Cuernavaca killings highlight surge of violence in Morelos

The number of homicides in Cuernavaca, Morelos, almost doubled in the first quarter of 2019 compared to last year, while murders across the state rose by a third, a situation that prompted the observation by a local activist that the state has kicked out the corrupt only to replace them with the inept.

The state capital recorded 37 intentional homicides between January and March, an 85% increase on the 20 registered in the first three months of 2018.

Statewide, there were 236 homicides in the first quarter, according to statistics from the National Public Security System (SNSP), a 33% spike compared to last year and almost double the 2016 figures.

A common denominator in the high levels of violent crime recorded in Cuernavaca in recent years and across the state in late 2018 and early 2019 is the governance of Cuauhtémoc Blanco.

The former soccer star became mayor of Cuernavaca at the end of 2015, a year in which there were 70 homicides in the state capital.

Homicides in Cuernavaca in the first three months of each year since 2015.
Homicides in Cuernavaca in the first three months of each year since 2015.

Last year, there were 103 murders in the city, a 47% increase compared to 2015.

Blanco was officially mayor until September 26, and four days later was sworn in as governor of Morelos.

Since he took the top job, there have been 580 homicides, the newspaper El Economista reported.

Javier Sicilia, a poet and founder of a group known as the Movement for Peace with Dignity and Justice, led a protest yesterday in front of state government offices in Cuernavaca to denounce the security situation and to urge authorities to take urgent action to combat violence not just in Morelos but across the country.

“[Former governor] Graco Ramírez was bad and it seems that this one [Blanco] is going to be worse,” Sicilia said, observing that the inept had replaced the corrupt.

Referring to a shootout in Cuernavaca’s central square Wednesday that left two people dead and another two injured, the activist said:

“That was the safest public space the state had, now nowhere is safe.

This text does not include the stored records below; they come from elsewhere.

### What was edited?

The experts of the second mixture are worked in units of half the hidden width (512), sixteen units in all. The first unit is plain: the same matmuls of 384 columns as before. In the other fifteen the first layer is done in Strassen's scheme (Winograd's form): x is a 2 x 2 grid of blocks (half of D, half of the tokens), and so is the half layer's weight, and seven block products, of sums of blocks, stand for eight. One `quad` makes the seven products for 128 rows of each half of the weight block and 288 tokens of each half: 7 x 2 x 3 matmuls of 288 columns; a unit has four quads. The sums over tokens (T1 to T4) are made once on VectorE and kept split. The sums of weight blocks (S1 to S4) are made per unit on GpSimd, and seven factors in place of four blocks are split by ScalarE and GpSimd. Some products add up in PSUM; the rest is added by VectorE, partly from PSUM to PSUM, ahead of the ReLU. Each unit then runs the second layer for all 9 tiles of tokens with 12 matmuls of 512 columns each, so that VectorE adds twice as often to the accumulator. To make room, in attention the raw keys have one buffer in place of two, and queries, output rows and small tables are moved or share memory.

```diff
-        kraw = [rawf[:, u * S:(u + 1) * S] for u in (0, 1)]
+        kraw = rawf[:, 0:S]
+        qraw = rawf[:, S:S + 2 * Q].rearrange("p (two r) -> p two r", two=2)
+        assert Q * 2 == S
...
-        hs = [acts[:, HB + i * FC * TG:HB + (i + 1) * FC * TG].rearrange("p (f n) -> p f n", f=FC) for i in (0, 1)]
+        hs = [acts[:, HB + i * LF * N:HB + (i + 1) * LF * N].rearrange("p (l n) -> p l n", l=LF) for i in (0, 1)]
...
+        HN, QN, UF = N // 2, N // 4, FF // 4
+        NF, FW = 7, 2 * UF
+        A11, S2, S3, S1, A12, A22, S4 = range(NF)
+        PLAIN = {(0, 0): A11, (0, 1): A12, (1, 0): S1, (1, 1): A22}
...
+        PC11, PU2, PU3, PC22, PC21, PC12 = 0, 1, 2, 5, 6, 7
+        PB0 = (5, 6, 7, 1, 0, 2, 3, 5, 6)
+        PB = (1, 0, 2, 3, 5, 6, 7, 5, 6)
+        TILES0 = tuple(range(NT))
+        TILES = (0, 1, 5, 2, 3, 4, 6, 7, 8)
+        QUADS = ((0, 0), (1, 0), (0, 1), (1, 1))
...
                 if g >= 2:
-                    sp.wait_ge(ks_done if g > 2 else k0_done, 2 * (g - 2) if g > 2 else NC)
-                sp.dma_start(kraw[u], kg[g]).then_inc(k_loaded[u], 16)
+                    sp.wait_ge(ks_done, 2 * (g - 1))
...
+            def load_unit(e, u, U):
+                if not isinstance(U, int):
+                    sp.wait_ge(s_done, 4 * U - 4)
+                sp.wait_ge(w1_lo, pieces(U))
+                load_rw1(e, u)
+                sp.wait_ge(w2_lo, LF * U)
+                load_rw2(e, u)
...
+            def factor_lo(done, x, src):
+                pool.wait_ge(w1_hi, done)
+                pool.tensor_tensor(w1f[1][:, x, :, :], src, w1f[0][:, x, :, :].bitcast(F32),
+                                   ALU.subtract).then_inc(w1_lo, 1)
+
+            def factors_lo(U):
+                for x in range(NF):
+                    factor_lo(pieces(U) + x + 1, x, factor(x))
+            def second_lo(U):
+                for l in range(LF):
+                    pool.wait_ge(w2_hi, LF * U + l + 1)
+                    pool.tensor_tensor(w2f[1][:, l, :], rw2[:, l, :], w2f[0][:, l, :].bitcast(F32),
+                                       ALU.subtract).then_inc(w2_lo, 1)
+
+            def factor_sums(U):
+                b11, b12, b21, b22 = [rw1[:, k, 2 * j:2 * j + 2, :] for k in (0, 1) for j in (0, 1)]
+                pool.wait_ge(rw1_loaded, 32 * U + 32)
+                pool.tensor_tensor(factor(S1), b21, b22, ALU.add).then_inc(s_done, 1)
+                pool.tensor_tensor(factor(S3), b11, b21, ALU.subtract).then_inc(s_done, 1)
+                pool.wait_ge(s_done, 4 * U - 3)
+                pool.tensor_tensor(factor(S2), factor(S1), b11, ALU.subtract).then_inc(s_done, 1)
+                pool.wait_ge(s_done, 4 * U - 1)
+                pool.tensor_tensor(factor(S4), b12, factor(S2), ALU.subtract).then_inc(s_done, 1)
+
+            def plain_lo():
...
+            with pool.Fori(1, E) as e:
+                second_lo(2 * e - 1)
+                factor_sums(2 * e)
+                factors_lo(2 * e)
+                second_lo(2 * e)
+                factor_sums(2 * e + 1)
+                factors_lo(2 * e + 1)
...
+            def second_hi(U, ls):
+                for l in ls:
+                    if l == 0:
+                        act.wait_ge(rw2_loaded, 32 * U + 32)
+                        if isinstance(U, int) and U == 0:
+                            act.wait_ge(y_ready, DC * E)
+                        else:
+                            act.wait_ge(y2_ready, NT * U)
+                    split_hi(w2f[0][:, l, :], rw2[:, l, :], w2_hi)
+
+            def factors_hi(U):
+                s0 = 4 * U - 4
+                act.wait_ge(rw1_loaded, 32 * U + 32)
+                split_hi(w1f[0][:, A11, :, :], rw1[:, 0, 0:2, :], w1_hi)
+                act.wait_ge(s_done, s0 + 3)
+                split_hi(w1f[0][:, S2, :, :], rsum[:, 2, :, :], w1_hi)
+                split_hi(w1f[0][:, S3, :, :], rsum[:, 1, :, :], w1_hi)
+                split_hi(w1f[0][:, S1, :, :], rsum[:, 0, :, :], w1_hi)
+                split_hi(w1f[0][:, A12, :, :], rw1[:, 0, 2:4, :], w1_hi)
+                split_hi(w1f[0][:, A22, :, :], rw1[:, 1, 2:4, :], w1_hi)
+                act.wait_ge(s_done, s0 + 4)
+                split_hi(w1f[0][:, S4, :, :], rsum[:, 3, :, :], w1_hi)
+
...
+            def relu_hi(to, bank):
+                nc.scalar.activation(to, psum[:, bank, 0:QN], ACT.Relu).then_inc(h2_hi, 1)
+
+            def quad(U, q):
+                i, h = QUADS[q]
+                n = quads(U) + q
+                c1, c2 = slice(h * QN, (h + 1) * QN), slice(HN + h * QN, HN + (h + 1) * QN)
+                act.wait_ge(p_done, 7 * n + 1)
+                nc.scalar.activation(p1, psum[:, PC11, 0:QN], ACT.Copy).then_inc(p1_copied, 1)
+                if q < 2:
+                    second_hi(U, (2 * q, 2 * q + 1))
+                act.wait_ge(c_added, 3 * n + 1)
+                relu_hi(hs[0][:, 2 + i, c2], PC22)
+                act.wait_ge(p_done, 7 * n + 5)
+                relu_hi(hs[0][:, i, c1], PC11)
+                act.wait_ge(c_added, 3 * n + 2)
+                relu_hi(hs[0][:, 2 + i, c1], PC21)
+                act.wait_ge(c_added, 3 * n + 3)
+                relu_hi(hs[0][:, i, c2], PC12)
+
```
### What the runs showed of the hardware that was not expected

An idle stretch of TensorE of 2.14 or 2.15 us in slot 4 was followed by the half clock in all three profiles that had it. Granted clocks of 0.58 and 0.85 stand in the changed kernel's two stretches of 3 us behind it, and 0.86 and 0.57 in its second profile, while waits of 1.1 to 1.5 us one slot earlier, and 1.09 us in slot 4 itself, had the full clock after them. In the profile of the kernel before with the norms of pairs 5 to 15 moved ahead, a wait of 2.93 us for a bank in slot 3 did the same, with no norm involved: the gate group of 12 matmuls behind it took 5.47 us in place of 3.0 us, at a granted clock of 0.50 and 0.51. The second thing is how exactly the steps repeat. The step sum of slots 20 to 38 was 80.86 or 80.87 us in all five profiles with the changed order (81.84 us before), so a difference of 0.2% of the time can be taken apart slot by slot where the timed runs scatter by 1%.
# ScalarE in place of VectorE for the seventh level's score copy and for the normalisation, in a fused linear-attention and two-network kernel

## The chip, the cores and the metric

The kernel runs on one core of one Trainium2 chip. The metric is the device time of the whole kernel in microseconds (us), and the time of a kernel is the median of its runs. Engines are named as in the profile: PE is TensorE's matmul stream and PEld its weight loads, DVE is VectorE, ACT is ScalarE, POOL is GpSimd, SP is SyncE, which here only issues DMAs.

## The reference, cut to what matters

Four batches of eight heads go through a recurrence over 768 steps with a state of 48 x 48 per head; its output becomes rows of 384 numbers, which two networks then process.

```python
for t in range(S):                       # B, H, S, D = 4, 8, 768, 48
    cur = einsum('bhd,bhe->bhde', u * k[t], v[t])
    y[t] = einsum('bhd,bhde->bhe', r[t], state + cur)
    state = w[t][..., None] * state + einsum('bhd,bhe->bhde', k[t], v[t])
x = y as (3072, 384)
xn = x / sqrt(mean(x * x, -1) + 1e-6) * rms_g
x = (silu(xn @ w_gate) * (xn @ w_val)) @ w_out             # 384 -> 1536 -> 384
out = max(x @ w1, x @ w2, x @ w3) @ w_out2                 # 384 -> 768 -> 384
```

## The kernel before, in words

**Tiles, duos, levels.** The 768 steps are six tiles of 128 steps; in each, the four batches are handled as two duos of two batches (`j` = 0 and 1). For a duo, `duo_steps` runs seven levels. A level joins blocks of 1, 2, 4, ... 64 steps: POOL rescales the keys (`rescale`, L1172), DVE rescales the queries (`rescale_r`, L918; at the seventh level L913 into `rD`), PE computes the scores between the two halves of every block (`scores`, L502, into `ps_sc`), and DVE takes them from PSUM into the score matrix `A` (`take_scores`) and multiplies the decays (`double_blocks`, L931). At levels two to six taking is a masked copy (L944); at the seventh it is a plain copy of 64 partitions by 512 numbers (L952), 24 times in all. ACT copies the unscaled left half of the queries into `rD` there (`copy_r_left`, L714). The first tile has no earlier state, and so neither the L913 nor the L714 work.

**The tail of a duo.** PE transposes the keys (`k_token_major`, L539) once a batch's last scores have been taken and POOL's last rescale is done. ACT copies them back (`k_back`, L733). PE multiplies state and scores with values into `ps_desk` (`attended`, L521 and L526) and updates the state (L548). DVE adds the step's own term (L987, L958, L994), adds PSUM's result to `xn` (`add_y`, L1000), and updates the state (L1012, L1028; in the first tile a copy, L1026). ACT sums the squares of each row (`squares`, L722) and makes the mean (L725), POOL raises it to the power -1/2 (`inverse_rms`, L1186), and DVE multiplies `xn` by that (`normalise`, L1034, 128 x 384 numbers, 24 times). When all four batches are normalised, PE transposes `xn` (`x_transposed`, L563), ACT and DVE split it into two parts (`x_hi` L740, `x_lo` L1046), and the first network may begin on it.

There is negligence and idiocy on the part of state authorities not to mention the federal authorities, who aren’t taking the situation seriously . . .”

According to the Morelos interior secretary, turf wars are behind the high levels of violence.

Pablo Ojeda Cárdenas said that at least five competing cartels operate in Morelos, which is strategically located between Guerrero – a large drug producing state – and Mexico City.

Criminal groups, most notably the Jalisco New Generation Cartel and Los Rojos, are fighting over the route between the two locations, Ojeda explained.

Authorities have introduced a single-command policing system as part of the efforts to fight crime but Cuernavaca has not yet joined the other 35 municipalities in the program.

That situation makes statewide coordination more difficult, Ojeda said, adding that the application of a decree to bring Cuernavaca into the single-command system is needed.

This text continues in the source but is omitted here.